Лунный свет заливал Красную площадь. Мавзолей качался в нем, как на волнах. Он как будто был кисельным берегом, Мавзолей, а лунный свет, заливающий Красную площадь — молочной рекой.
«Помнишь проект, который он называл “Коридор”?» — спросил Савва.
«Но он же… вернулся из этого коридора», — удивился Никита.
«Он да, а мы нет, — вздохнул Савва, — мы уходим в него… невозвратно. Я думаю, — понизил голос Савва, — это единственный в своем роде проект, от участия в котором никто не отвертится. Я бы охарактеризовал его, как проект с тотальным участием всех существующих в природе белковых тел. До меня доходили слухи о результатах лабораторных испытаний, — Савва быстро посмотрел по сторонам, как с некоторых пор, перед тем как что-то сказать смотрели по сторонам многие граждане России. — Они по всем госпиталям регистрировали случаи клинической смерти, опрашивали тех, кто выжил. Каждый, кто заглядывал в этот коридор видел там свое. Они запротоколировали две с половиной тысячи описаний. Ни одного повторения. Интересно, — перевел взгляд в небо Савва, — закончил он там Луне “Самоучитель бессмертия”?»
«Он прошел по этому коридору до конца, — заметил Никита. — Сколько его не было?»
«Прошел, — нехотя согласился Савва. — Он лежал мертвый три дня, как библейский Лазарь. Это темная история».
«Как смерть?» — предположил Никита.
«Темнее, — усмехнулся Савва, — гораздо темнее».
«А вдруг он спустится по этому коридору с Луны на Землю?» — спросил Никита.

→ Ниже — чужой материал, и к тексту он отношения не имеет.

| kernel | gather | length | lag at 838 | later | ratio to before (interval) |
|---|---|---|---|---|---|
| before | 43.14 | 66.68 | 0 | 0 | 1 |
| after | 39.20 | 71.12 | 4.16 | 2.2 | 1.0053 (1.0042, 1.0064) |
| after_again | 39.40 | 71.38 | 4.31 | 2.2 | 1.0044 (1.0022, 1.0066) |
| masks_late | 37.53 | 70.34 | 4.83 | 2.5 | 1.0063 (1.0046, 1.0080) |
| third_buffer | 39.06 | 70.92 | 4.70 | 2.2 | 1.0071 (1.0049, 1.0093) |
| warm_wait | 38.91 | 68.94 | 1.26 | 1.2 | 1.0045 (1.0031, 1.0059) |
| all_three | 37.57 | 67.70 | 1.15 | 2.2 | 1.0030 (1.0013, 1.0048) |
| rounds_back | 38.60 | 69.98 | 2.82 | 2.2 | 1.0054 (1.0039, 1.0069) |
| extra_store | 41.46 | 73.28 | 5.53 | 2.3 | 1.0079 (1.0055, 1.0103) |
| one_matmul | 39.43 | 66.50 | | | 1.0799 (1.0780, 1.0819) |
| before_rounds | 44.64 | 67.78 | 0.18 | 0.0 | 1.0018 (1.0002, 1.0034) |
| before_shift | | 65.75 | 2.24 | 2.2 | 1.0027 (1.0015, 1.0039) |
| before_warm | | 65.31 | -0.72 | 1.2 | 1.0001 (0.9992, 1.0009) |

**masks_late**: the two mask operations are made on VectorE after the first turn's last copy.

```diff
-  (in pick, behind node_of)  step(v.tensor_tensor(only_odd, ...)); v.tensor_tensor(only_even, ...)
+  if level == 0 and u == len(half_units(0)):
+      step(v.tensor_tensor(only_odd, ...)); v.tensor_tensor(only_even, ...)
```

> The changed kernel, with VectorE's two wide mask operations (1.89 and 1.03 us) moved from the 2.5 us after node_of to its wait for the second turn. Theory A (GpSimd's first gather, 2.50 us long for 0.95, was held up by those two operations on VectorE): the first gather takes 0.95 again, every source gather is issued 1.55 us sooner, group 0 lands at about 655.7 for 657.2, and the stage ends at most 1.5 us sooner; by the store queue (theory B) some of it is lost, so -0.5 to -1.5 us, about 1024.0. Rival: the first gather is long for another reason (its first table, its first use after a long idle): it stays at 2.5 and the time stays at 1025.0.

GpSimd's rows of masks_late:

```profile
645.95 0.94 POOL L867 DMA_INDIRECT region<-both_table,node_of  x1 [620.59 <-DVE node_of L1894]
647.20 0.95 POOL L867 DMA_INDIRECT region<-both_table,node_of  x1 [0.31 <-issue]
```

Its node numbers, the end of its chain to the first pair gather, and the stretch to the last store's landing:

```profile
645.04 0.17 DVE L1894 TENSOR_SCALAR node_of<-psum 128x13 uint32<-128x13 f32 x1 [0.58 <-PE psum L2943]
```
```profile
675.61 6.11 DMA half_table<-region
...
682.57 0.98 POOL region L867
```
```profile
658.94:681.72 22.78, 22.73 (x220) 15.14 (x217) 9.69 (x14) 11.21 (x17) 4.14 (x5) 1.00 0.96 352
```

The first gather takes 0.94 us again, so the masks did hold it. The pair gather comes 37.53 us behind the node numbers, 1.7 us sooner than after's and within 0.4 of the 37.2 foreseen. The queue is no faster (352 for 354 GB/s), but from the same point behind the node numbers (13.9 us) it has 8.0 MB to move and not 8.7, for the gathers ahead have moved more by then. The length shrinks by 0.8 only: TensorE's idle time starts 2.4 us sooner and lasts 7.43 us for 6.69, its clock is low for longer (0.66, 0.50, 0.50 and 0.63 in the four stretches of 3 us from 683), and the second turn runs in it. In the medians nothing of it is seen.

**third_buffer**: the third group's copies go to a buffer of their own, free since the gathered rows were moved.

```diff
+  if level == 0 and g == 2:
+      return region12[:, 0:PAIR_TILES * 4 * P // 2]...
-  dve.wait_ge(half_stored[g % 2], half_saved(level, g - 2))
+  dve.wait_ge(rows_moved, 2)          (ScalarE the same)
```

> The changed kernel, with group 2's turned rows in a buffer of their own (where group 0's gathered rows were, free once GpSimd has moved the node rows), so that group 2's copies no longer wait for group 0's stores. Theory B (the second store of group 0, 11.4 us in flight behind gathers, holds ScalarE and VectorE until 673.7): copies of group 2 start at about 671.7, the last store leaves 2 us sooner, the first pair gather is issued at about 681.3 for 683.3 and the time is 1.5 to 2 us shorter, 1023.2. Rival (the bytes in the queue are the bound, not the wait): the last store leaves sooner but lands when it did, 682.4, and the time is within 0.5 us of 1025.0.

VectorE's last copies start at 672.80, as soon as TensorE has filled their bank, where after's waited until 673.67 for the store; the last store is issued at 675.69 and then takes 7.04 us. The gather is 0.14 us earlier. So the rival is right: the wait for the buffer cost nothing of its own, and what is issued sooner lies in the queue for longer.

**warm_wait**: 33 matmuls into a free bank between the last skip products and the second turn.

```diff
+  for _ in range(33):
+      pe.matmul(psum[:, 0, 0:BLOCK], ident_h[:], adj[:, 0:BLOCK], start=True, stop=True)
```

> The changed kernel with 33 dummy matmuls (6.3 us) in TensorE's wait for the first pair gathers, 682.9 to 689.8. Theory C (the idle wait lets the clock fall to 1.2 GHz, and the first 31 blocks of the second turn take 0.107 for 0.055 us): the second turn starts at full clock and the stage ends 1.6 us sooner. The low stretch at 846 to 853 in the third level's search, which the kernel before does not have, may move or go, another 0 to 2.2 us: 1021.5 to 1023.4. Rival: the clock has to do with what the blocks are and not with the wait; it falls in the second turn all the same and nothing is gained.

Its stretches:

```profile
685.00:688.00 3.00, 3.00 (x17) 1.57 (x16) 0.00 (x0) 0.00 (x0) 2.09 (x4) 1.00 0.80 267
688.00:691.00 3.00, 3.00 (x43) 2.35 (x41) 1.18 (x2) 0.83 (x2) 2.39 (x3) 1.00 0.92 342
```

«Зачем?» — пожал плечами Савва.
«Как зачем?» — Никиту изумила неизбывная тоска в голосе брата.
«На земле, — усмехнулся Савва, — все самое интересное уже произошло».

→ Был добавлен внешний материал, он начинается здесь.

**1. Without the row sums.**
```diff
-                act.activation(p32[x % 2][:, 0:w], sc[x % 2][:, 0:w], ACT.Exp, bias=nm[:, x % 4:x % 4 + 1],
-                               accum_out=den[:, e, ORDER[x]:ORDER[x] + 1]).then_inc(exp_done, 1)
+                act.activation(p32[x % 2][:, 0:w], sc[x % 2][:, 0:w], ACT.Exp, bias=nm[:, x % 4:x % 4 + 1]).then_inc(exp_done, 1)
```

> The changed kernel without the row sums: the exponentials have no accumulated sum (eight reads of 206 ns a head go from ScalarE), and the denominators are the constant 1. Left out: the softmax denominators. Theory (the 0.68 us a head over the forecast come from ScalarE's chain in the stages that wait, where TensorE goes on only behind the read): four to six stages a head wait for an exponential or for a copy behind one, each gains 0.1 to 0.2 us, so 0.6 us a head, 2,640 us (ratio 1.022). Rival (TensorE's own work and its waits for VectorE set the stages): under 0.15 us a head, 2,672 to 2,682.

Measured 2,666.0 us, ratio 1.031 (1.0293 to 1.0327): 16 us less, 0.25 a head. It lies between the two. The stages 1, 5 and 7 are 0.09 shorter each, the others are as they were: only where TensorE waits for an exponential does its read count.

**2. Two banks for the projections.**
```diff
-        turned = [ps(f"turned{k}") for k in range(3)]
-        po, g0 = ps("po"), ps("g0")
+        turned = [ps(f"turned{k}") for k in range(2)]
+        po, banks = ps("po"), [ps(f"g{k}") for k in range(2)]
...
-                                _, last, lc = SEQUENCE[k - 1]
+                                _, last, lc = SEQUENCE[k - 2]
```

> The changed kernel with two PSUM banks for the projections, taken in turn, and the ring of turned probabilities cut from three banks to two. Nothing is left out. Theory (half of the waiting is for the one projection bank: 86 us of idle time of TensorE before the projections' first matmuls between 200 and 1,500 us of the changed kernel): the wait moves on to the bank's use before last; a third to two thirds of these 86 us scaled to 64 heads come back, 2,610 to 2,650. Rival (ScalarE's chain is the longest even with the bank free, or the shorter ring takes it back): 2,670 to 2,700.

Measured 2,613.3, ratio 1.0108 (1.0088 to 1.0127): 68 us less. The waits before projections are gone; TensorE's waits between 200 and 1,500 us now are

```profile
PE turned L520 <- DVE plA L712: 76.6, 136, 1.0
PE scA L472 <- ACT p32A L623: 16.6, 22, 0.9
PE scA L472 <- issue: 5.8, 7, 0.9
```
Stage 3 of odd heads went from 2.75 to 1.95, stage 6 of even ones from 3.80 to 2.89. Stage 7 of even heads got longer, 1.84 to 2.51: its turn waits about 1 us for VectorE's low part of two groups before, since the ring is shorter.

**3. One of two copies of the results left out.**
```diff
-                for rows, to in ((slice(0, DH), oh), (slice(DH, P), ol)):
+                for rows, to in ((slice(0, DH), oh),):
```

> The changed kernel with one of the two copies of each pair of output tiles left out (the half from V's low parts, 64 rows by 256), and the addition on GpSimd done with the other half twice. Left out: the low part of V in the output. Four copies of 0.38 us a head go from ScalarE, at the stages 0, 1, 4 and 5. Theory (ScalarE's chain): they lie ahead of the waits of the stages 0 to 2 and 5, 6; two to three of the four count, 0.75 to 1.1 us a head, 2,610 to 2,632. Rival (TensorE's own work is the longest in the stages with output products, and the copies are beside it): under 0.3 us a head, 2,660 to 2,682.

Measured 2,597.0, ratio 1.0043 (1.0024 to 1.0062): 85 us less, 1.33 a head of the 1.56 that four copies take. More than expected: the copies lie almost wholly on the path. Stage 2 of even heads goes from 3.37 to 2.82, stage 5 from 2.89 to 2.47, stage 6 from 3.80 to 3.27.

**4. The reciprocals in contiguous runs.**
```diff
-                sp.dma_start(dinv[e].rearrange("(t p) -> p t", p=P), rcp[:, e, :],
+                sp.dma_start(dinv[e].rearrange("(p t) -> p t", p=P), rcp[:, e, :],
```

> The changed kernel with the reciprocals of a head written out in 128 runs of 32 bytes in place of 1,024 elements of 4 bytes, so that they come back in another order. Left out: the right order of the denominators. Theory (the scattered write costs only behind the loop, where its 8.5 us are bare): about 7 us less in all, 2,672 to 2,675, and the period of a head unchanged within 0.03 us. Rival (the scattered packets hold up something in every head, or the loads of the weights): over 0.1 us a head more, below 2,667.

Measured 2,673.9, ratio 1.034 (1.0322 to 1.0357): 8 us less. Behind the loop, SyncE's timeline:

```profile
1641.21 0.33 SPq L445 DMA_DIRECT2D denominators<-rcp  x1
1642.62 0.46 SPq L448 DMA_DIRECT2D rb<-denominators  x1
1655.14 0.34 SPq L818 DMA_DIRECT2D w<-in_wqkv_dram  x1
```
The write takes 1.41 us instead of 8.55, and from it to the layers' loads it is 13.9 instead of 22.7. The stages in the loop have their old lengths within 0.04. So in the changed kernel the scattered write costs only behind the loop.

«А в России?» — спросил Никита.
«В России — нет, — вздохнул Савва, — в России летописец еще только вострит перо, готовит пергамент, особенный пергамент».
«Особенный?» — переспросил Никита.
«Особенный, — подтвердил Савва, — наши шкуры».

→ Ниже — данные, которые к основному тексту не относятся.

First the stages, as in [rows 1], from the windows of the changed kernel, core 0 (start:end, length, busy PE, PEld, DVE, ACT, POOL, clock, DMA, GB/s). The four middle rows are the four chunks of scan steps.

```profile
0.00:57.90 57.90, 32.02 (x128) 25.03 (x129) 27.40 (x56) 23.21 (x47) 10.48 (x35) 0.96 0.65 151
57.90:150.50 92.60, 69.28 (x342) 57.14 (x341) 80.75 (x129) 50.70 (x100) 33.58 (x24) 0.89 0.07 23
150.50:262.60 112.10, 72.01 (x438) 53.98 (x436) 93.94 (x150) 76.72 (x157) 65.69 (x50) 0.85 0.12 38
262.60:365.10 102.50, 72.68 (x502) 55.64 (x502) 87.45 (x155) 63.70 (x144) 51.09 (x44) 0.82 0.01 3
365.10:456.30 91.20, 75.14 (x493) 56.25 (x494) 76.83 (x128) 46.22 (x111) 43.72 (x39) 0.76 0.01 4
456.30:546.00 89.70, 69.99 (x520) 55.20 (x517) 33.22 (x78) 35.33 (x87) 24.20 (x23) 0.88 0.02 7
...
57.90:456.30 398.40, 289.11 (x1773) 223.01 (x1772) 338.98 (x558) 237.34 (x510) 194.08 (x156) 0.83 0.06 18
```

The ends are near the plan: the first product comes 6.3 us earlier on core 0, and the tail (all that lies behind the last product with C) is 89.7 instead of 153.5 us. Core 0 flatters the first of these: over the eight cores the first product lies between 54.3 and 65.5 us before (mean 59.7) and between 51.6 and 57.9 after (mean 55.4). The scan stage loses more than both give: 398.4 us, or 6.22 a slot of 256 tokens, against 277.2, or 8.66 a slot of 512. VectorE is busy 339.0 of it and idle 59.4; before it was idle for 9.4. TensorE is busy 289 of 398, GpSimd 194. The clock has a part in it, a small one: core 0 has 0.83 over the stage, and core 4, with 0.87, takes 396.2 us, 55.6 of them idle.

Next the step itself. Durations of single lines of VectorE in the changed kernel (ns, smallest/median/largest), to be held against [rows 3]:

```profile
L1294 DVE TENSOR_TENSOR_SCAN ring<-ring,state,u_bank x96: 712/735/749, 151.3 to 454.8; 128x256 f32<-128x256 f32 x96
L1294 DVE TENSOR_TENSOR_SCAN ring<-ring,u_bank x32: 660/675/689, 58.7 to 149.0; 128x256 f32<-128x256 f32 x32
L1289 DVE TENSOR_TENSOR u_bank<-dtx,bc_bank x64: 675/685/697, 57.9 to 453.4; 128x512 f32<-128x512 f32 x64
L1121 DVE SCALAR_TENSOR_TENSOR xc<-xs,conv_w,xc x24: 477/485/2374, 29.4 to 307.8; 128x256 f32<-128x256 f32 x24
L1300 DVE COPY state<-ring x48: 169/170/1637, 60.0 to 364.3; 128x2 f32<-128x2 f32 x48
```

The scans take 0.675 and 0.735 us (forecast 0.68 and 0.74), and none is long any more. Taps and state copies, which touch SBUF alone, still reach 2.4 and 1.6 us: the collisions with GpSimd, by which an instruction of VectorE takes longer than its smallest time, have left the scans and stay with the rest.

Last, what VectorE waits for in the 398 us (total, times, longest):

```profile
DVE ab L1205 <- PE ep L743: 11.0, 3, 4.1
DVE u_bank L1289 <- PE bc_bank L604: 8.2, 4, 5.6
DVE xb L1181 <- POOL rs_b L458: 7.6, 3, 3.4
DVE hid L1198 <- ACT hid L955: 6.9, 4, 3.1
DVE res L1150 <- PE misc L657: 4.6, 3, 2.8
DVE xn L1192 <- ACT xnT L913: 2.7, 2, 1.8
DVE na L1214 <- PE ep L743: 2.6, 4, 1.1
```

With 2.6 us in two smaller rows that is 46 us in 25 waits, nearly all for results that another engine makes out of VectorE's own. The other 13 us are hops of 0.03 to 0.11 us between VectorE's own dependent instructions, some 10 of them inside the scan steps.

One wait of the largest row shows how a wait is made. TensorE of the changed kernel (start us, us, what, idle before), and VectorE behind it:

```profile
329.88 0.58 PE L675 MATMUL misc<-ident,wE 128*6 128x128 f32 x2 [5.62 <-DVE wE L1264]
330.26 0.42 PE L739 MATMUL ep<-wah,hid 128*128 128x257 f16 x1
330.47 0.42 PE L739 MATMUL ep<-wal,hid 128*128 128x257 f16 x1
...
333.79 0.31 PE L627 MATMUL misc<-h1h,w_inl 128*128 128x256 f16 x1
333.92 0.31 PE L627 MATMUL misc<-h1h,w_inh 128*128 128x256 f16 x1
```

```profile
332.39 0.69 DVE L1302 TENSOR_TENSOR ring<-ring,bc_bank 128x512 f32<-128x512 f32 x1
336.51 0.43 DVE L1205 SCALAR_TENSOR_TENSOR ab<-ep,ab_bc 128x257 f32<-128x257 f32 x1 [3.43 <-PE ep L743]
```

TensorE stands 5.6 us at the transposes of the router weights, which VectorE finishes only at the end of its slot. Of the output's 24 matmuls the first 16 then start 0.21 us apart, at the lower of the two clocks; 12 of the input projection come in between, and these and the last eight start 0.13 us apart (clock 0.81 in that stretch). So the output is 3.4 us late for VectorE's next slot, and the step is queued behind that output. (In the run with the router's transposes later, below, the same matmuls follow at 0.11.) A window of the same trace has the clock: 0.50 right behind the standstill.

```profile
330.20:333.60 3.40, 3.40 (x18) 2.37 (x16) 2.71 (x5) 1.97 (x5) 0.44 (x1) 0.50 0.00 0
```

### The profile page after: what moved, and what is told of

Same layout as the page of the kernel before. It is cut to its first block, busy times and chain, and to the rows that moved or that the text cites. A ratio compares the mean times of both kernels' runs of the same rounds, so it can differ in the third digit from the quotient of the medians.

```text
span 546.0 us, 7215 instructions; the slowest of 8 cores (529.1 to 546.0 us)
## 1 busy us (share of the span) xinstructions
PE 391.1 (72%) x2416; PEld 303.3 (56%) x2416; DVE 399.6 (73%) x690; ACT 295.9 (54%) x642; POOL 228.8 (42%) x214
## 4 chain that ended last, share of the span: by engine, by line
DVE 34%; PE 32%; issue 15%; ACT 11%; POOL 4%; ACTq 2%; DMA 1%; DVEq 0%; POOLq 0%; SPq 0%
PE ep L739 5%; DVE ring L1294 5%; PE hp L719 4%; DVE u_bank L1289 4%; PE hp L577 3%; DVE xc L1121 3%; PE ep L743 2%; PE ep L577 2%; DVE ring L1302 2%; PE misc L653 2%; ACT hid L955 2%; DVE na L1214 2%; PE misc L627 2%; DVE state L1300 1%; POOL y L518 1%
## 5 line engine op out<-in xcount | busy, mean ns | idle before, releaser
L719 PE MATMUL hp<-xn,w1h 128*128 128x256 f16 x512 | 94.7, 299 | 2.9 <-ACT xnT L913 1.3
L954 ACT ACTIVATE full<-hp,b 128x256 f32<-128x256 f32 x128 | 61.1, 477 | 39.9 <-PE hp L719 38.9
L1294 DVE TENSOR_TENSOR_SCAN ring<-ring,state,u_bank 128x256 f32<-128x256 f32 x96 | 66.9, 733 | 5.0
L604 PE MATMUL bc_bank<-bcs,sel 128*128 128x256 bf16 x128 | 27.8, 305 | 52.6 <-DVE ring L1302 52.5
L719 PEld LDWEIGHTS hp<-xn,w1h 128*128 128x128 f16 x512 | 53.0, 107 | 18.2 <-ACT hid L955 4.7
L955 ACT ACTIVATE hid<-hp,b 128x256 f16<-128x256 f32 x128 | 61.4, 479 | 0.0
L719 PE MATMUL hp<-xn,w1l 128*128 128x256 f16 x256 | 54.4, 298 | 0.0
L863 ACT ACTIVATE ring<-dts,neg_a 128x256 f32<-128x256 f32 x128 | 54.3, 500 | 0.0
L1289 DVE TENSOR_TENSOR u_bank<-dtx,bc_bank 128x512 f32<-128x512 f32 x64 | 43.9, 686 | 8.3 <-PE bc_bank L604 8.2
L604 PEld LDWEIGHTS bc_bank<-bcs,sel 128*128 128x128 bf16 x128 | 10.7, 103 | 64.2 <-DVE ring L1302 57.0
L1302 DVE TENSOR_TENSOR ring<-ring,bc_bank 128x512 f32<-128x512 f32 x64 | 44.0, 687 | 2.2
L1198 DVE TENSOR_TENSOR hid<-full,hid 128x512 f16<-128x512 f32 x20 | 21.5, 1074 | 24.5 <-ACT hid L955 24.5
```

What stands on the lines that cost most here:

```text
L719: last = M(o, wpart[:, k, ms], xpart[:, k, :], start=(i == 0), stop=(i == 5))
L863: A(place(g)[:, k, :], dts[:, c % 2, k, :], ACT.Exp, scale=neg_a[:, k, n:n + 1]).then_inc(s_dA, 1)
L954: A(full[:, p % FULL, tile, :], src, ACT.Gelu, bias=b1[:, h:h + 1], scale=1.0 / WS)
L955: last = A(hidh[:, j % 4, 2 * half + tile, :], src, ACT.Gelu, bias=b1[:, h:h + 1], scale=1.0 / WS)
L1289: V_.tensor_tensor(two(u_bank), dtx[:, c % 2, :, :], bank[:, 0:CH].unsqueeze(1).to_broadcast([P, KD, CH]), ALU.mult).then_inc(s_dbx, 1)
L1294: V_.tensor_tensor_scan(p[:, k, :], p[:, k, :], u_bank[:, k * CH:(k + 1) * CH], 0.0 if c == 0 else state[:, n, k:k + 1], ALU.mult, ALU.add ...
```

…Ровно через десять минут в кармане у Саввы задавленно пискнул мобильник. Перепуганная секретарша сообщила, что звонили из Администрации президента. Планы изменились. Президент будет в фонде через пятнадцать минут.
Савва, как пилот подбитого самолета, катапультировался из кресла, побежал вниз встречать.
Отец только зевнул. Похоже, он знал, что будет дальше, а потому совершенно не переживал и не волновался. Никита подумал, что Савве следует держаться поближе к отцу, а не суетиться, не навязывать президенту свою волю.
«Это все гордыня, — прочитал мысли Никиты отец, — многообразная и бесконечная, как жизнь. Негатив, а может дагерротип судьбы. Когда человек проигрывает в карты, он почему-то винит в этом судьбу. А надо — гордыню».
«Он… проиграет?» — тихо спросил Никита.